(Source material Opens)

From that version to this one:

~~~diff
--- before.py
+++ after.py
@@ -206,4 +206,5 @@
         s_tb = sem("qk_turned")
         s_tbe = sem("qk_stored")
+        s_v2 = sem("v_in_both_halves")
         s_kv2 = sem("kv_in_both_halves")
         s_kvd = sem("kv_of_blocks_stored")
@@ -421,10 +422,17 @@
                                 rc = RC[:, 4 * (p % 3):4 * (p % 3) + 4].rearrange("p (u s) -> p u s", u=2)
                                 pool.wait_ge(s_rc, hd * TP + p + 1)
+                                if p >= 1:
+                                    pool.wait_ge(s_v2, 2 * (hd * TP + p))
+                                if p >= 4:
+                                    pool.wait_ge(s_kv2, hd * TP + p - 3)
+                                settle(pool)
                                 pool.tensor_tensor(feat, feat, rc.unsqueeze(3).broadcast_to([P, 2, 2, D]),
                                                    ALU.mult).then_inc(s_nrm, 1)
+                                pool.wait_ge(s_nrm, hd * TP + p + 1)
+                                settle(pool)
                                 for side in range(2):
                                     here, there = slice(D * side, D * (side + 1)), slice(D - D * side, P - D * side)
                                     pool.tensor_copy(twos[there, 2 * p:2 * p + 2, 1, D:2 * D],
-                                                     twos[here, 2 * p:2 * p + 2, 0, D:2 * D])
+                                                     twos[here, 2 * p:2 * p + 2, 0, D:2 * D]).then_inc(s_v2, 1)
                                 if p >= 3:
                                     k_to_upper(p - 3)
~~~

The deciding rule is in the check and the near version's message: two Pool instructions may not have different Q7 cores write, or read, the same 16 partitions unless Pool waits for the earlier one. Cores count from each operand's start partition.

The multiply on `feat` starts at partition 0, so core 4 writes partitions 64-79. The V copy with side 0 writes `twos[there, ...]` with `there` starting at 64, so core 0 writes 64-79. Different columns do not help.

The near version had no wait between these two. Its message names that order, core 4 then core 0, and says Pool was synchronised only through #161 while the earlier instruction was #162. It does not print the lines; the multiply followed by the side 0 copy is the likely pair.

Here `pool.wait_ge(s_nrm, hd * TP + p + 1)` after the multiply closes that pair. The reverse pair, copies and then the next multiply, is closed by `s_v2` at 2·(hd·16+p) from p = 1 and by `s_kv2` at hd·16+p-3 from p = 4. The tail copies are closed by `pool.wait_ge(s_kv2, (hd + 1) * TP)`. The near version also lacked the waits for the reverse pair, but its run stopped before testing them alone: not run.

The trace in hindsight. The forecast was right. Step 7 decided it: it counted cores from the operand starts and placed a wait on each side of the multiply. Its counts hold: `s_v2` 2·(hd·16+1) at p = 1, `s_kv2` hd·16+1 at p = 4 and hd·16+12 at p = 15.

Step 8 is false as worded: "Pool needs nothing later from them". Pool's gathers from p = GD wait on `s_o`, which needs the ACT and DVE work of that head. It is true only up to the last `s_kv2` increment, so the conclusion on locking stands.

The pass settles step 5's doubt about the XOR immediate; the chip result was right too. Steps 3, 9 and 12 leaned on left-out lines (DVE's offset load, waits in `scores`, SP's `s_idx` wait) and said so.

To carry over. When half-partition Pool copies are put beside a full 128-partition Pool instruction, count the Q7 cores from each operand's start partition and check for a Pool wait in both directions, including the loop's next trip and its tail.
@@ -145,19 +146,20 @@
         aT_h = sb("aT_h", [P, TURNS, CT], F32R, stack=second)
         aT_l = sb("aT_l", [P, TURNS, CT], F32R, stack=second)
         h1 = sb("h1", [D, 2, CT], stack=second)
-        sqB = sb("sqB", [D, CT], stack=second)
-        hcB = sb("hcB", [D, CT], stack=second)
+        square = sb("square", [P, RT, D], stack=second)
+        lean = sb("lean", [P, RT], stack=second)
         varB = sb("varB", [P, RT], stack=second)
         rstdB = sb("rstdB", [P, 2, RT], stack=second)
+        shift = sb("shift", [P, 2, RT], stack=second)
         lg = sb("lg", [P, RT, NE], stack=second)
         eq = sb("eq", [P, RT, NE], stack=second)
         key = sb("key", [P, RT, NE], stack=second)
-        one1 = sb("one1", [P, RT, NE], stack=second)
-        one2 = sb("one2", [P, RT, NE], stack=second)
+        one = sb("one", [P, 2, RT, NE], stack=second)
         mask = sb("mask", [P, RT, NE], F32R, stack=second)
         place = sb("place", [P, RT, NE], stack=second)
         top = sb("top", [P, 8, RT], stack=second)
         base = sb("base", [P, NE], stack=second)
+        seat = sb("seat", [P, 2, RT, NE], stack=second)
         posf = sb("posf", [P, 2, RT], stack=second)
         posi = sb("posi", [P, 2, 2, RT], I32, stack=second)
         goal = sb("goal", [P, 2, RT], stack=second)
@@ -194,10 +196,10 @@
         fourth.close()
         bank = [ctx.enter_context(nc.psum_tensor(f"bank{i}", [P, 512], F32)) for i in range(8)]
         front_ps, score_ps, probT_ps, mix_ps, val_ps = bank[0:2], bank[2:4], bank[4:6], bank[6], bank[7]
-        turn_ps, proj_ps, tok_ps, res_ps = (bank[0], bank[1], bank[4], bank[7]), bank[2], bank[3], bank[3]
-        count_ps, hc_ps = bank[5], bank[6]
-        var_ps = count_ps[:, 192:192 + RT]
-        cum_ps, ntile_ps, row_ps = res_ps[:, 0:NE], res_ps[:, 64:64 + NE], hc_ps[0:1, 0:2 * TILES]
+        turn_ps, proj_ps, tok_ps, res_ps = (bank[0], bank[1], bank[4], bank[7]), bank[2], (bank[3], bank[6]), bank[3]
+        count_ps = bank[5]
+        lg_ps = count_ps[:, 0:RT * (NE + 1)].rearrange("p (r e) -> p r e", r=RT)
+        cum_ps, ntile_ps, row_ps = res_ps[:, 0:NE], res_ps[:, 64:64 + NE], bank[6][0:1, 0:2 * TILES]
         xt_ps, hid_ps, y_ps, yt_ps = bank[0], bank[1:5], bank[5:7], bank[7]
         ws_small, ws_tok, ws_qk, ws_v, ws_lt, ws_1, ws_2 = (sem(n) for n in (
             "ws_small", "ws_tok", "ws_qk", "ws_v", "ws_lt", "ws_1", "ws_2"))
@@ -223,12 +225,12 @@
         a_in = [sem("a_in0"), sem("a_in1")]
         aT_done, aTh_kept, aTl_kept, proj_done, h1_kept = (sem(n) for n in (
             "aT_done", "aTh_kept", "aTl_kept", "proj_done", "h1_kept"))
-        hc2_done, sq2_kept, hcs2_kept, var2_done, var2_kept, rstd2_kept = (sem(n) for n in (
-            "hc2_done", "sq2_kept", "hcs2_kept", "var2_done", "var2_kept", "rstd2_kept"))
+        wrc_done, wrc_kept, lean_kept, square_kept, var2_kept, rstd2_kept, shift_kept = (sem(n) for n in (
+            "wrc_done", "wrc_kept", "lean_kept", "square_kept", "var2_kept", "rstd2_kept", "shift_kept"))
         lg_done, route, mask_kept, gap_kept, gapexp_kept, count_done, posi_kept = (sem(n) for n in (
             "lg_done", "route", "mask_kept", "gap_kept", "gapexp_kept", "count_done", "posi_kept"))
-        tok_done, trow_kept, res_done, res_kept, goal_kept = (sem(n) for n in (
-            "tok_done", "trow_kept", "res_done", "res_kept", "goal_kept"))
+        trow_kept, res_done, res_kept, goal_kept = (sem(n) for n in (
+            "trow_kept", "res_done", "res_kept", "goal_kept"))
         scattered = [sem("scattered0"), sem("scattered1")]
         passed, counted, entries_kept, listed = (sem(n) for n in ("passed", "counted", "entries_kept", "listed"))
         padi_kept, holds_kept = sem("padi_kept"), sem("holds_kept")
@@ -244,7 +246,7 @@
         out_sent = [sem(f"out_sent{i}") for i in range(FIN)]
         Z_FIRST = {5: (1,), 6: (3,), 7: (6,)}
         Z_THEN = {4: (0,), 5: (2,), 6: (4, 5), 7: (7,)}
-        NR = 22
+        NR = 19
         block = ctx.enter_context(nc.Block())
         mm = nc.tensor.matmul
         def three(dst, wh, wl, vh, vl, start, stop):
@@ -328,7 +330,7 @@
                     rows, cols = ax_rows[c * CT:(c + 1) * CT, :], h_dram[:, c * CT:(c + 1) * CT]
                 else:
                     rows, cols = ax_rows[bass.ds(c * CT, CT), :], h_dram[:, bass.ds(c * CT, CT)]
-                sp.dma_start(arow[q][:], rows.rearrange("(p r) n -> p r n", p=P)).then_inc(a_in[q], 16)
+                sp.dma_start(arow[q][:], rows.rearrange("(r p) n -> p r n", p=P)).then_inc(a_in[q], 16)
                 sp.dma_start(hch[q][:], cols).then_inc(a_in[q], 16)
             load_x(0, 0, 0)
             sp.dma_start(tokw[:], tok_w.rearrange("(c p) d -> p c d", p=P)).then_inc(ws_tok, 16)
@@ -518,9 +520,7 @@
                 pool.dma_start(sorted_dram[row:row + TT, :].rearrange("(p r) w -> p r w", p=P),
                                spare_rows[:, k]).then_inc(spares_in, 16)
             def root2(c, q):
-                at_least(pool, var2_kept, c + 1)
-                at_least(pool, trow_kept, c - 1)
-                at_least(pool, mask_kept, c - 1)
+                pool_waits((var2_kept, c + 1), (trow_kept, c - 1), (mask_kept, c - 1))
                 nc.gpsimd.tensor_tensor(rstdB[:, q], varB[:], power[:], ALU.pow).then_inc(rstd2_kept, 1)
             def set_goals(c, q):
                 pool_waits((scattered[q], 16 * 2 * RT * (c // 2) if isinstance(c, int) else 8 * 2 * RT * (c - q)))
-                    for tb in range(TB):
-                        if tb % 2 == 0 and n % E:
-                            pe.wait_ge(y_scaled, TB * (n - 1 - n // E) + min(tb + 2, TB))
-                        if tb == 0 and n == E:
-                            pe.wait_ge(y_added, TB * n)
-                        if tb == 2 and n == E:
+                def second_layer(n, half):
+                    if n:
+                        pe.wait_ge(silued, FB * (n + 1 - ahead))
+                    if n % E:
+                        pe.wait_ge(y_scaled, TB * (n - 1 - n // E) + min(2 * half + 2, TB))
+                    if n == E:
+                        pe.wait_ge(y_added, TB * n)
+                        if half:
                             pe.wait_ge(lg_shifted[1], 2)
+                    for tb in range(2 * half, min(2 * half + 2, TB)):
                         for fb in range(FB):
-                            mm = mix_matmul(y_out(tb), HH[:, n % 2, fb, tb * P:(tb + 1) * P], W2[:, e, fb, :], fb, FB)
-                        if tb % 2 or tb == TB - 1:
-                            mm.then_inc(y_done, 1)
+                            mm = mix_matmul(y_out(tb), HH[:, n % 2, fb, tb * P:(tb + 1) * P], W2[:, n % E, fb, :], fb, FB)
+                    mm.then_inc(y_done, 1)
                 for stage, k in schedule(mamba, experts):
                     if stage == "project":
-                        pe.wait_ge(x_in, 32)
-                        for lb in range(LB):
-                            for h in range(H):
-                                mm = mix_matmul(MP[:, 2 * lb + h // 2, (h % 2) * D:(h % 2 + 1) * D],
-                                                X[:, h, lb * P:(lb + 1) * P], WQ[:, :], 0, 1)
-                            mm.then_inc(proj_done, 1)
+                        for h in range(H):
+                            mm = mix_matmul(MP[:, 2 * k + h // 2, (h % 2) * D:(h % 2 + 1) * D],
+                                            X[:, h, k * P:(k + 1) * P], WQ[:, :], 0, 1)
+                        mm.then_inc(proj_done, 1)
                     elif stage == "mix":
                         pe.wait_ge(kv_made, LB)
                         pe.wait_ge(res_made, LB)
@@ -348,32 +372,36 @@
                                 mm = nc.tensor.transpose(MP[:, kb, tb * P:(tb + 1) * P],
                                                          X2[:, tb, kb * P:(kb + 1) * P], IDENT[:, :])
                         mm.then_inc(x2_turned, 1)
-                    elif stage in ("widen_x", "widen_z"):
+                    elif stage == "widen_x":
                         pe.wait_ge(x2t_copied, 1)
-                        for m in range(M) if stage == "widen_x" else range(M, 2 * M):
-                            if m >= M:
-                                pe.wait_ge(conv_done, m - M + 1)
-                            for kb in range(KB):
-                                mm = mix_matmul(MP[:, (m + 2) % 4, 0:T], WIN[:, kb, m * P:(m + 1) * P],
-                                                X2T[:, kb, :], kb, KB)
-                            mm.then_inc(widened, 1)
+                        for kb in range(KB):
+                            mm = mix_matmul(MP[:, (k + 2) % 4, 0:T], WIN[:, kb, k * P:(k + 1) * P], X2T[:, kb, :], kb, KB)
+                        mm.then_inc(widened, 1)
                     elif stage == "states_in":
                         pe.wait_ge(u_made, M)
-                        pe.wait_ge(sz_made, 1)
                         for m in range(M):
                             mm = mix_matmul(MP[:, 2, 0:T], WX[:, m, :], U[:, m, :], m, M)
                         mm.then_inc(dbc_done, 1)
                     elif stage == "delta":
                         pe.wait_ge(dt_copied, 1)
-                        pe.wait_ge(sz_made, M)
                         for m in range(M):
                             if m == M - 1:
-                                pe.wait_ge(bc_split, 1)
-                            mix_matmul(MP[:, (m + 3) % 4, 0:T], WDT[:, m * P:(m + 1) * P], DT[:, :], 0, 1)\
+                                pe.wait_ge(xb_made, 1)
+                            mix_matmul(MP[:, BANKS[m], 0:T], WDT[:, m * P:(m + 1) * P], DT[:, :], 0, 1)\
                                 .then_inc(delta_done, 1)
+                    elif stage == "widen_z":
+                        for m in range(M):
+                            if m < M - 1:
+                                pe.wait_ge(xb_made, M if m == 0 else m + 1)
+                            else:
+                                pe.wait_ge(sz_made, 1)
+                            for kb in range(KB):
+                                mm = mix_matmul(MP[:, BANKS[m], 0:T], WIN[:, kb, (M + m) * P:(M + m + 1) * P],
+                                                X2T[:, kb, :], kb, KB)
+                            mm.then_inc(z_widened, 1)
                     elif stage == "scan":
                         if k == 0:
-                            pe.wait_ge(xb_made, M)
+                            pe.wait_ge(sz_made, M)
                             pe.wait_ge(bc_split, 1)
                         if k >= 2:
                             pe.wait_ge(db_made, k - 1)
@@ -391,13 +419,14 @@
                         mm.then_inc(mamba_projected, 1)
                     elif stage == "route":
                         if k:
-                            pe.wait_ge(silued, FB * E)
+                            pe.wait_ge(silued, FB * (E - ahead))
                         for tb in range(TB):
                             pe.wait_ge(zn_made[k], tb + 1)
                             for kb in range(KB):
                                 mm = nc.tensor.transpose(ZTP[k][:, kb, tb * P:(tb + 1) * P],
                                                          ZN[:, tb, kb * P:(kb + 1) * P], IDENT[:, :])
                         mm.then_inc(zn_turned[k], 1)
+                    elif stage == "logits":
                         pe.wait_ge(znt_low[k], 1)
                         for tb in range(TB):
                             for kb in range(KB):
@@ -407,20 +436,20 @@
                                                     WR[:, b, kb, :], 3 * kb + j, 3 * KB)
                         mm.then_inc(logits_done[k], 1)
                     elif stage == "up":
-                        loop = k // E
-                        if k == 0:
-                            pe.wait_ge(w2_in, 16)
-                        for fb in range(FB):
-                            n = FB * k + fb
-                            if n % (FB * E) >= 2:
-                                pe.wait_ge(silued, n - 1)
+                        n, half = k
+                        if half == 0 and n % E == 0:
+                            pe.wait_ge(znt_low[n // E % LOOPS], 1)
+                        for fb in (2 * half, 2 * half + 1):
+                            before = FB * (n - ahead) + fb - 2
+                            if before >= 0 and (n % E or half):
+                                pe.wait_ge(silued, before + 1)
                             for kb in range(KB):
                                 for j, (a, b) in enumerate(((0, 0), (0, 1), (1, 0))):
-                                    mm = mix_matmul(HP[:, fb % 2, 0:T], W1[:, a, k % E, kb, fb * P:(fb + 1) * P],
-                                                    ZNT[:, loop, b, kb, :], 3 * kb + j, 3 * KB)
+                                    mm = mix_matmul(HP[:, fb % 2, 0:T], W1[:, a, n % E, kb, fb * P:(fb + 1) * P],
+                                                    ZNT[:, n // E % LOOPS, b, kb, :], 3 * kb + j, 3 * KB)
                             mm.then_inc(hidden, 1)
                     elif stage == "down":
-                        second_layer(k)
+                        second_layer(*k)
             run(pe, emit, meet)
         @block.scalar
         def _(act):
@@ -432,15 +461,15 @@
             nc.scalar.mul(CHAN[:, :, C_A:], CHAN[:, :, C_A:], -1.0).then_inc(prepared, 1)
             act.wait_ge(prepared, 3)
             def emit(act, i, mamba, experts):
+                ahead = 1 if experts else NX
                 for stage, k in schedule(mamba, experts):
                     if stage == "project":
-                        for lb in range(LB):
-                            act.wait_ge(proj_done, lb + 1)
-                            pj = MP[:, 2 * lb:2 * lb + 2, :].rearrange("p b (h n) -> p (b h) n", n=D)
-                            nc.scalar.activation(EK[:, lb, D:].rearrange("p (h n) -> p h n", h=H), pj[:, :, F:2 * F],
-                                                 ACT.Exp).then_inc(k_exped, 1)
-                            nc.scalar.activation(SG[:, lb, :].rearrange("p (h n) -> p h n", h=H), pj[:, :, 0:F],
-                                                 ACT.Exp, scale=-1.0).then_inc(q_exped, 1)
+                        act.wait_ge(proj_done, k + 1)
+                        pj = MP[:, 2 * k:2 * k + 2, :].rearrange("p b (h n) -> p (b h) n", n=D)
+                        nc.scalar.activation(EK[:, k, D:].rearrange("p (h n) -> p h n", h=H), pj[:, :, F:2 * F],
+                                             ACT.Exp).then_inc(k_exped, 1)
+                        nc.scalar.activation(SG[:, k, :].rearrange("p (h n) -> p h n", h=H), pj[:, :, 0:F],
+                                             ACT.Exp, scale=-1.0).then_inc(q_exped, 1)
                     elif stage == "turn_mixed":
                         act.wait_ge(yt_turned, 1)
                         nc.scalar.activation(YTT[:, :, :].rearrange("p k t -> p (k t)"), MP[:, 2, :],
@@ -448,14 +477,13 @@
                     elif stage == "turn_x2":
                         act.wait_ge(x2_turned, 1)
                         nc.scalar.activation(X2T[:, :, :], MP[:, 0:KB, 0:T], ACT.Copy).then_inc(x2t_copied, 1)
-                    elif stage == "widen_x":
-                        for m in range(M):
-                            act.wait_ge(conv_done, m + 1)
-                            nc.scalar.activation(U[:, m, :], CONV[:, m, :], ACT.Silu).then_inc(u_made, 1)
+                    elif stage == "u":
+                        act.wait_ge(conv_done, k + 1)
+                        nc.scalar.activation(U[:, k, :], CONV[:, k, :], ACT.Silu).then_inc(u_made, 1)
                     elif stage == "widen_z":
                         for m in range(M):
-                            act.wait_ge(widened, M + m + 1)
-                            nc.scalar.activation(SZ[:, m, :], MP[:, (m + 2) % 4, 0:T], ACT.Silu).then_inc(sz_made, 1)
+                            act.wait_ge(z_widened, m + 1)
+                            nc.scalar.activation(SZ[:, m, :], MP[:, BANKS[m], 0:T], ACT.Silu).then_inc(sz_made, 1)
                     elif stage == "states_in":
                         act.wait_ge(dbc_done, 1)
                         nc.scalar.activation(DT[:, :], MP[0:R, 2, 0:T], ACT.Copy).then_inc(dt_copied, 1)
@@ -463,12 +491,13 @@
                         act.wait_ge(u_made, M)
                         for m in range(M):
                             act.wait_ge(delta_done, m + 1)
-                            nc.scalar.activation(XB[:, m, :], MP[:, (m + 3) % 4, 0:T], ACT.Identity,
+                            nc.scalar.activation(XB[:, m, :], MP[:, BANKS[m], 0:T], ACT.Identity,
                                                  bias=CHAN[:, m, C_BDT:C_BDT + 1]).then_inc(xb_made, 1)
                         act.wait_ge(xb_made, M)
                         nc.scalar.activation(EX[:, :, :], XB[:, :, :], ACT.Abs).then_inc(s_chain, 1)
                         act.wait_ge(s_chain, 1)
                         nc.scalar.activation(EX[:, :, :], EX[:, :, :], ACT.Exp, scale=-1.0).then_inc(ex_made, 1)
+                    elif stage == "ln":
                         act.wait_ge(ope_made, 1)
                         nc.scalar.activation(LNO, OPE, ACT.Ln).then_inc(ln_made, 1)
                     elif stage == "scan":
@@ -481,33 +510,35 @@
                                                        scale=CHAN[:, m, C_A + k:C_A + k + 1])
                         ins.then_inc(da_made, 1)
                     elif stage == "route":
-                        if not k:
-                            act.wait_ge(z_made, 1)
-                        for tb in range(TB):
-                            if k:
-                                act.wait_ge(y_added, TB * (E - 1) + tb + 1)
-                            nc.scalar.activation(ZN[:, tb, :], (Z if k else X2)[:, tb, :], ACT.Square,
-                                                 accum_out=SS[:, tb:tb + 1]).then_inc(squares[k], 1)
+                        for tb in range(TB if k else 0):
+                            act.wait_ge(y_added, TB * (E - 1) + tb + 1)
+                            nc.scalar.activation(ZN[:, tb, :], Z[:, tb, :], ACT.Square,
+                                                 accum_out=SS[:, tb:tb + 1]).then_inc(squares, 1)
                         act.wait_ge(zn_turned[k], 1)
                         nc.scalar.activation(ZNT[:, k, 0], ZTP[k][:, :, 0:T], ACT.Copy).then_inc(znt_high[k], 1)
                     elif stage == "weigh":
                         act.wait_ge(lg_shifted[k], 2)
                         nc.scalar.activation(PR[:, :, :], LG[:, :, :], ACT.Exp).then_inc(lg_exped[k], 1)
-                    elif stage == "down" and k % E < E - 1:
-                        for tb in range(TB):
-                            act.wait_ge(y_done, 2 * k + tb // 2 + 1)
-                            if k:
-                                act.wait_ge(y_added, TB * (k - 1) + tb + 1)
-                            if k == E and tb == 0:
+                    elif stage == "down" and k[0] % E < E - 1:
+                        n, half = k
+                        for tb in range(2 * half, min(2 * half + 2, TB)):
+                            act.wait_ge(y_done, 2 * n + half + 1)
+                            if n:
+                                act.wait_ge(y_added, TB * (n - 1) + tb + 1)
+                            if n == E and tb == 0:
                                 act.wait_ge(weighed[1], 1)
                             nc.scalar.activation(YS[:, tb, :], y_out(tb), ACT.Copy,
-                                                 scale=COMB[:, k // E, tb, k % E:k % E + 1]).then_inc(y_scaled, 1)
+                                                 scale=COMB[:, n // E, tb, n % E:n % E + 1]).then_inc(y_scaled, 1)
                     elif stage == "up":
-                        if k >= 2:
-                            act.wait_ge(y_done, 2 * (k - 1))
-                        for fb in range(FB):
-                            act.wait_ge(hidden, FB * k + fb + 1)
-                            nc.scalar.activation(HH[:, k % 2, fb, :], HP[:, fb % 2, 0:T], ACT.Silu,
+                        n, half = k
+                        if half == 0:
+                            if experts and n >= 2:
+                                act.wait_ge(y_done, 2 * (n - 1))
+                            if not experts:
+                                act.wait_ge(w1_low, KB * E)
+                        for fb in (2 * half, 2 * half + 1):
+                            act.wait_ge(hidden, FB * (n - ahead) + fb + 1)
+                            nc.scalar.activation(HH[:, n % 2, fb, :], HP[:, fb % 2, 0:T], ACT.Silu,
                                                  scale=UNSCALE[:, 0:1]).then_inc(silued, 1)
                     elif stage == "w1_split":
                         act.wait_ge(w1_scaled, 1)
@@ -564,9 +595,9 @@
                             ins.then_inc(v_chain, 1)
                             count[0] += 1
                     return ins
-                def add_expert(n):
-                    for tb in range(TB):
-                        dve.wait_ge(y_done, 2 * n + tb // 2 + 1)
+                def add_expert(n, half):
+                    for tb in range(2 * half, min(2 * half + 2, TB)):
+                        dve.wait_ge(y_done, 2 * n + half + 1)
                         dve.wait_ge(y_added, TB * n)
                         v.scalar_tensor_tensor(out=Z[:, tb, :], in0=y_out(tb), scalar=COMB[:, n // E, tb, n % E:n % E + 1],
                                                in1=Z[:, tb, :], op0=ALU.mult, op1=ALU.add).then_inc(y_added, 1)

(Source material Closes)

▶ _Task to carry out_
Return only the exact lines from the opening of the records through the line that contains "(hd * TP + p))", both included.

▶ _Solved exercise_
From that version to this one:

~~~diff
--- before.py
+++ after.py
@@ -206,4 +206,5 @@
         s_tb = sem("qk_turned")
         s_tbe = sem("qk_stored")
+        s_v2 = sem("v_in_both_halves")
         s_kv2 = sem("kv_in_both_halves")
         s_kvd = sem("kv_of_blocks_stored")
@@ -421,10 +422,17 @@
                                 rc = RC[:, 4 * (p % 3):4 * (p % 3) + 4].rearrange("p (u s) -> p u s", u=2)
                                 pool.wait_ge(s_rc, hd * TP + p + 1)
+                                if p >= 1:
+                                    pool.wait_ge(s_v2, 2 * (hd * TP + p))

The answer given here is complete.